INSTRUCTIONS FOR THE TASK. Scan the data below for the string "plans". Copy every line where it appears.
* * * * *
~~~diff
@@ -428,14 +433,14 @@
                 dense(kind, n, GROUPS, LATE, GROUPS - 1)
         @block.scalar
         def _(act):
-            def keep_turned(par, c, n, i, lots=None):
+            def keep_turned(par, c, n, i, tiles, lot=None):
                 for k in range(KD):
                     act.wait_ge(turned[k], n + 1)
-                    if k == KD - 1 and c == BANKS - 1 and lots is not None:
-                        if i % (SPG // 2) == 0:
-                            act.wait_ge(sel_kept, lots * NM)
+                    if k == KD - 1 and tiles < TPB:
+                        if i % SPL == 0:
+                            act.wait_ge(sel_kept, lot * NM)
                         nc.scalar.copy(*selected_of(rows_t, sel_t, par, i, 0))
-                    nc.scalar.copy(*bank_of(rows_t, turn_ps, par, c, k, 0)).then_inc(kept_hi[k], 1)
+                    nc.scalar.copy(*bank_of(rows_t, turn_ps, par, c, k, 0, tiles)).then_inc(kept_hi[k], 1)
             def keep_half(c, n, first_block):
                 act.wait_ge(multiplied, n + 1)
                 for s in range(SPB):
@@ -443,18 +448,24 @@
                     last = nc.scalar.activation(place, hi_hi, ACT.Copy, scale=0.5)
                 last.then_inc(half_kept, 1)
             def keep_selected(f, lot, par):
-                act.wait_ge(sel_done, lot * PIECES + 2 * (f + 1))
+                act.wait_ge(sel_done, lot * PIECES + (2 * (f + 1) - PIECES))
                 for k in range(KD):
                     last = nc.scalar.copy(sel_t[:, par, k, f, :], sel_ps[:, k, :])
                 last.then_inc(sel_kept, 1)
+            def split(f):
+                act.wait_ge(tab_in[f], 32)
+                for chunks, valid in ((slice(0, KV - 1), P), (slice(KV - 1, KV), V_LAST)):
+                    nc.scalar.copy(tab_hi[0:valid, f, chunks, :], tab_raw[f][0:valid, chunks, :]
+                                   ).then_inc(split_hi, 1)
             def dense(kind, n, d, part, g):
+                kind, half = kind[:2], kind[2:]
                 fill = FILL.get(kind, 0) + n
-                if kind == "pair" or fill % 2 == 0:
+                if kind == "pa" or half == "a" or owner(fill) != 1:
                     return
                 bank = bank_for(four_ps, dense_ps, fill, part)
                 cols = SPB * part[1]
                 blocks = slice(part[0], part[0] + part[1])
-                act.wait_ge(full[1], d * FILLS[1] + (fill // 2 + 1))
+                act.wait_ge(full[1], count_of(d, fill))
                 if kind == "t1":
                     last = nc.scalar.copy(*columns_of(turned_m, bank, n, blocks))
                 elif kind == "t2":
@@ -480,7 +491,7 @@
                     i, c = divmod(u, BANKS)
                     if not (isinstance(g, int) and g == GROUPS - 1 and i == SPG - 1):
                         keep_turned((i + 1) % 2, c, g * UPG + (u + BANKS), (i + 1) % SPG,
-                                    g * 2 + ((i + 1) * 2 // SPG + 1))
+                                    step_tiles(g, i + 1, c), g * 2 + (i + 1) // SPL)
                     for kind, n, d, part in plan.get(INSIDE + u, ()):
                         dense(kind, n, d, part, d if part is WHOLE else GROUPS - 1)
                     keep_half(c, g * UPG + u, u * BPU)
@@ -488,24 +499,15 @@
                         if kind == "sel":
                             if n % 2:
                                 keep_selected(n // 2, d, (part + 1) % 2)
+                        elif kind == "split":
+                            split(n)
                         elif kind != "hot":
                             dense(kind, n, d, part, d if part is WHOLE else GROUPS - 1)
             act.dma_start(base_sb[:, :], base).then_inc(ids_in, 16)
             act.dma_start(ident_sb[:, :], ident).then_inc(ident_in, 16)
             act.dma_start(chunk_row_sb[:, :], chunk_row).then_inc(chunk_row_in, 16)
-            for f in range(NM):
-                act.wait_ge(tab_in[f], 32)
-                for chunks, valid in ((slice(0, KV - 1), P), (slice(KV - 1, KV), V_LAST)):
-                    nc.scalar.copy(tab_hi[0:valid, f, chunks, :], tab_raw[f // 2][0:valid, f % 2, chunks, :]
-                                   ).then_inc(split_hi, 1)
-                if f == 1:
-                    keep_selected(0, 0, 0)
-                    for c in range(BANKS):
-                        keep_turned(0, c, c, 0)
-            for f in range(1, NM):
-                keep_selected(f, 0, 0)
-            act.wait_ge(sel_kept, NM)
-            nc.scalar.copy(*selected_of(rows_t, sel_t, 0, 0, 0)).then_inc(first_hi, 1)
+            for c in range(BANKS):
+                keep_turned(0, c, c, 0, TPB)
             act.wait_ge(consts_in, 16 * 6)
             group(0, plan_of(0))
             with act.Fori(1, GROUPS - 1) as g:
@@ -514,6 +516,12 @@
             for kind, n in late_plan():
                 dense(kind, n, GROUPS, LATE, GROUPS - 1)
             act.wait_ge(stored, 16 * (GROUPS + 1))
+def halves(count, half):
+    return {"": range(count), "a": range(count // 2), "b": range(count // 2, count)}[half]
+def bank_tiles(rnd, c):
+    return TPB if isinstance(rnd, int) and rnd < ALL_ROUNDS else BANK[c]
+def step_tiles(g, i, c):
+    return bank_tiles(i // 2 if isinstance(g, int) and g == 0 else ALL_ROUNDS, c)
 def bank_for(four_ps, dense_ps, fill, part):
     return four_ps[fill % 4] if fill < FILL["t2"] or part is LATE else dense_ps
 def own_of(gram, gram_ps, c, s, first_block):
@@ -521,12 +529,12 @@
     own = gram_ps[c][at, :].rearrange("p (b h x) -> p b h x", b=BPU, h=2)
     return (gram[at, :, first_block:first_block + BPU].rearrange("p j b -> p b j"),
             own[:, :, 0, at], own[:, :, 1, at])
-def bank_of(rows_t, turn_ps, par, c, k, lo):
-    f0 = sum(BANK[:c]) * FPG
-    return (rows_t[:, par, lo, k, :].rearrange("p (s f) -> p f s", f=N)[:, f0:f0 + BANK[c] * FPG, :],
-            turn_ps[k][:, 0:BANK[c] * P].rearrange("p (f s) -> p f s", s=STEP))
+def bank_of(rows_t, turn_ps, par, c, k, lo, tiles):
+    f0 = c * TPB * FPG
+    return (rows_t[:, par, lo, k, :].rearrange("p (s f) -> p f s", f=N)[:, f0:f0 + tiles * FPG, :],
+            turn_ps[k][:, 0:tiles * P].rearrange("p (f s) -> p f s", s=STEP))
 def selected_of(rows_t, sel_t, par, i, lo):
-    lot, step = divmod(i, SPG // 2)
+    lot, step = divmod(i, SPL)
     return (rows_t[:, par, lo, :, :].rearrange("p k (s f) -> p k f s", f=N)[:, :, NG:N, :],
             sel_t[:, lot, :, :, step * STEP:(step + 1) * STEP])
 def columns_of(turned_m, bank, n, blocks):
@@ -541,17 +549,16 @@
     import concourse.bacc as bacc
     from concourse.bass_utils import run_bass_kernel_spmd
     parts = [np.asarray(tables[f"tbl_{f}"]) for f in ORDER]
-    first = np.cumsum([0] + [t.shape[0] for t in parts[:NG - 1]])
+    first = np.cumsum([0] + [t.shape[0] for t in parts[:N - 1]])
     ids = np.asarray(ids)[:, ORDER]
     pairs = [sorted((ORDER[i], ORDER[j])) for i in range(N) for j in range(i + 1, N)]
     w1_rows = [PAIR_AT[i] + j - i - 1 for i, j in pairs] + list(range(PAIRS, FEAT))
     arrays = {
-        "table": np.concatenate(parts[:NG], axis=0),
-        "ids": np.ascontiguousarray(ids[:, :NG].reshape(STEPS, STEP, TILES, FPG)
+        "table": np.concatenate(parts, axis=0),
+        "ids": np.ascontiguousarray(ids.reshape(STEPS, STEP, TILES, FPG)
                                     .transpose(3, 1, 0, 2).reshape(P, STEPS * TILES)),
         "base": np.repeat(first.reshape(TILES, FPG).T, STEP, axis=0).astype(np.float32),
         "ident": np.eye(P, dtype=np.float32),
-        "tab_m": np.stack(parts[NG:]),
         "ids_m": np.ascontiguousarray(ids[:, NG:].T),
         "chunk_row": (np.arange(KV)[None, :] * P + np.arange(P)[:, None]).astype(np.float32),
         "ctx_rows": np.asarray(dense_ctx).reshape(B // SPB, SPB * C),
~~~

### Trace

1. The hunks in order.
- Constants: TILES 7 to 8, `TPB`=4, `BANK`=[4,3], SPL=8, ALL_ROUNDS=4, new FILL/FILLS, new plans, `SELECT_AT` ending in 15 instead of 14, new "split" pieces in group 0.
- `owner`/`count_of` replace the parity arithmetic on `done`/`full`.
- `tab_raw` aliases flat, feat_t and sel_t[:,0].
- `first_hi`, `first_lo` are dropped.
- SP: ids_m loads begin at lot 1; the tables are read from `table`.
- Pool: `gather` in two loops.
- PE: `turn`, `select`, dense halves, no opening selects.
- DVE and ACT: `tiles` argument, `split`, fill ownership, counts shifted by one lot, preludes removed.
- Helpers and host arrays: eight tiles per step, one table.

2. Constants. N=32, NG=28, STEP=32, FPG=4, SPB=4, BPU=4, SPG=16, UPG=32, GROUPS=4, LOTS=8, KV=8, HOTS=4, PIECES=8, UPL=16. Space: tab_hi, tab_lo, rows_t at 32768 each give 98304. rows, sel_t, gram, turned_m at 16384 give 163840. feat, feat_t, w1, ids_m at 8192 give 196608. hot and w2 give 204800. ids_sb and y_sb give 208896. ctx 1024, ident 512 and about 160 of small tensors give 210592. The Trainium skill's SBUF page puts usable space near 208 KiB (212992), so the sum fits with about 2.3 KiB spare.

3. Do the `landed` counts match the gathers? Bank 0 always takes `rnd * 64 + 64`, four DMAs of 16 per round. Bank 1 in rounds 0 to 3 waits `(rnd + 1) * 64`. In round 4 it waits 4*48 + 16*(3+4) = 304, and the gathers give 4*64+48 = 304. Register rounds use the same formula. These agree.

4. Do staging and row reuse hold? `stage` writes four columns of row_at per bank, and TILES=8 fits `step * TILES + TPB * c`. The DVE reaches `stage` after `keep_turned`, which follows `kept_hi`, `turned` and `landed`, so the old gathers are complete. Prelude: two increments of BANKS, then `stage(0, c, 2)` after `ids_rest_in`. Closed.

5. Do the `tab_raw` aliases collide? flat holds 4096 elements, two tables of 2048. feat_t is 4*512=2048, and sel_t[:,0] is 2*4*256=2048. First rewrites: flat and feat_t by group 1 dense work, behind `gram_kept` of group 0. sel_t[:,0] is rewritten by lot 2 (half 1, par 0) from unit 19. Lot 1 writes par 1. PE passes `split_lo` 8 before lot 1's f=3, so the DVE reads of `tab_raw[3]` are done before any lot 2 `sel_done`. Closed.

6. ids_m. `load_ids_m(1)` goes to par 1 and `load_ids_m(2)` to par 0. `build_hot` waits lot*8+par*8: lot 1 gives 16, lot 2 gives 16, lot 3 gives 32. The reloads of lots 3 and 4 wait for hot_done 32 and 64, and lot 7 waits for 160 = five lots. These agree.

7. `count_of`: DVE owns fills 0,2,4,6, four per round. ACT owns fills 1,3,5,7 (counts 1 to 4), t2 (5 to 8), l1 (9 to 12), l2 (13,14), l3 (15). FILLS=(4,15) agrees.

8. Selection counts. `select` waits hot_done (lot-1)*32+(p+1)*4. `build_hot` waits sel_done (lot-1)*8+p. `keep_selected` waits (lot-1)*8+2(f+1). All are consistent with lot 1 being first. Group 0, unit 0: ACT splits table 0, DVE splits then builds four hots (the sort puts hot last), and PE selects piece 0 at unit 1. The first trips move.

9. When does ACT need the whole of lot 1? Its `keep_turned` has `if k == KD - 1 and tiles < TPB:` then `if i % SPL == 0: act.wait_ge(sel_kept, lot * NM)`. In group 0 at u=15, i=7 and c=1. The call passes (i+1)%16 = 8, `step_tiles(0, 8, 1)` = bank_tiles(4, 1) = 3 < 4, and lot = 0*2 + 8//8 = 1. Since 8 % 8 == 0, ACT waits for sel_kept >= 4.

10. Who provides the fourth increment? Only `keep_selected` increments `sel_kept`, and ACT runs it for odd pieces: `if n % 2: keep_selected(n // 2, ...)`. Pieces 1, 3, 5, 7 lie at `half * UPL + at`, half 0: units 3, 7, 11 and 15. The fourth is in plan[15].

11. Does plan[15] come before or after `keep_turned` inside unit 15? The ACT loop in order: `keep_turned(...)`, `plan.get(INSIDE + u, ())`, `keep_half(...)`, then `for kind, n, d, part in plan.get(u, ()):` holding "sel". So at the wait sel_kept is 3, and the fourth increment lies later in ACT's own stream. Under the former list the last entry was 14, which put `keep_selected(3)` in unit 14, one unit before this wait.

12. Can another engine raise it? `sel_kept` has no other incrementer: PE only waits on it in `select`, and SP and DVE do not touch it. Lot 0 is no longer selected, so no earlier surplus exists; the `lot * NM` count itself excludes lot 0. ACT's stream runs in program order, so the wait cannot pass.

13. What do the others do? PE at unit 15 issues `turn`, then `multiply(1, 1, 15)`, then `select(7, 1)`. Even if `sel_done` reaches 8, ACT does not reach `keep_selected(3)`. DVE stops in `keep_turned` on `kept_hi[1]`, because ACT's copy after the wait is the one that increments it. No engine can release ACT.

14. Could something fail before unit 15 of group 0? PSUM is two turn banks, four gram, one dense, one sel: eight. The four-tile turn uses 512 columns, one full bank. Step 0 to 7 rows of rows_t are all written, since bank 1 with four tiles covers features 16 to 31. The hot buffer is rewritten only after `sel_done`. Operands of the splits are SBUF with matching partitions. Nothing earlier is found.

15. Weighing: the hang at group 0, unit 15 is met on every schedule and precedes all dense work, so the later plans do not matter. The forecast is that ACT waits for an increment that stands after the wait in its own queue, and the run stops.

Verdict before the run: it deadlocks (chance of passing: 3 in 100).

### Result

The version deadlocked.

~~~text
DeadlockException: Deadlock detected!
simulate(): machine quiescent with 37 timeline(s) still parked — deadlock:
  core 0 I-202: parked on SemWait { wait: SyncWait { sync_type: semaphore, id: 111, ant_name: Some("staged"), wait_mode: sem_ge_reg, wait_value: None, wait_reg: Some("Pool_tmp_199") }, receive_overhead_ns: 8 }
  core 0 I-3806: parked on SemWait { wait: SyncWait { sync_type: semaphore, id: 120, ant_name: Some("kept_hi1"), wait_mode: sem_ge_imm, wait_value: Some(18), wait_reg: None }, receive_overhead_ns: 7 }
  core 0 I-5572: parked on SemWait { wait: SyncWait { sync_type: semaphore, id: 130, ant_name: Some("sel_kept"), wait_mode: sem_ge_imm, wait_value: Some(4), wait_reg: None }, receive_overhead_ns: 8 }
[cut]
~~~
* * * * *
TASK ANSWER.
- Constants: TILES 7 to 8, `TPB`=4, `BANK`=[4,3], SPL=8, ALL_ROUNDS=4, new FILL/FILLS, new plans, `SELECT_AT` ending in 15 instead of 14, new "split" pieces in group 0.
15. Weighing: the hang at group 0, unit 15 is met on every schedule and precedes all dense work, so the later plans do not matter. The forecast is that ACT waits for an increment that stands after the wait in its own queue, and the run stops.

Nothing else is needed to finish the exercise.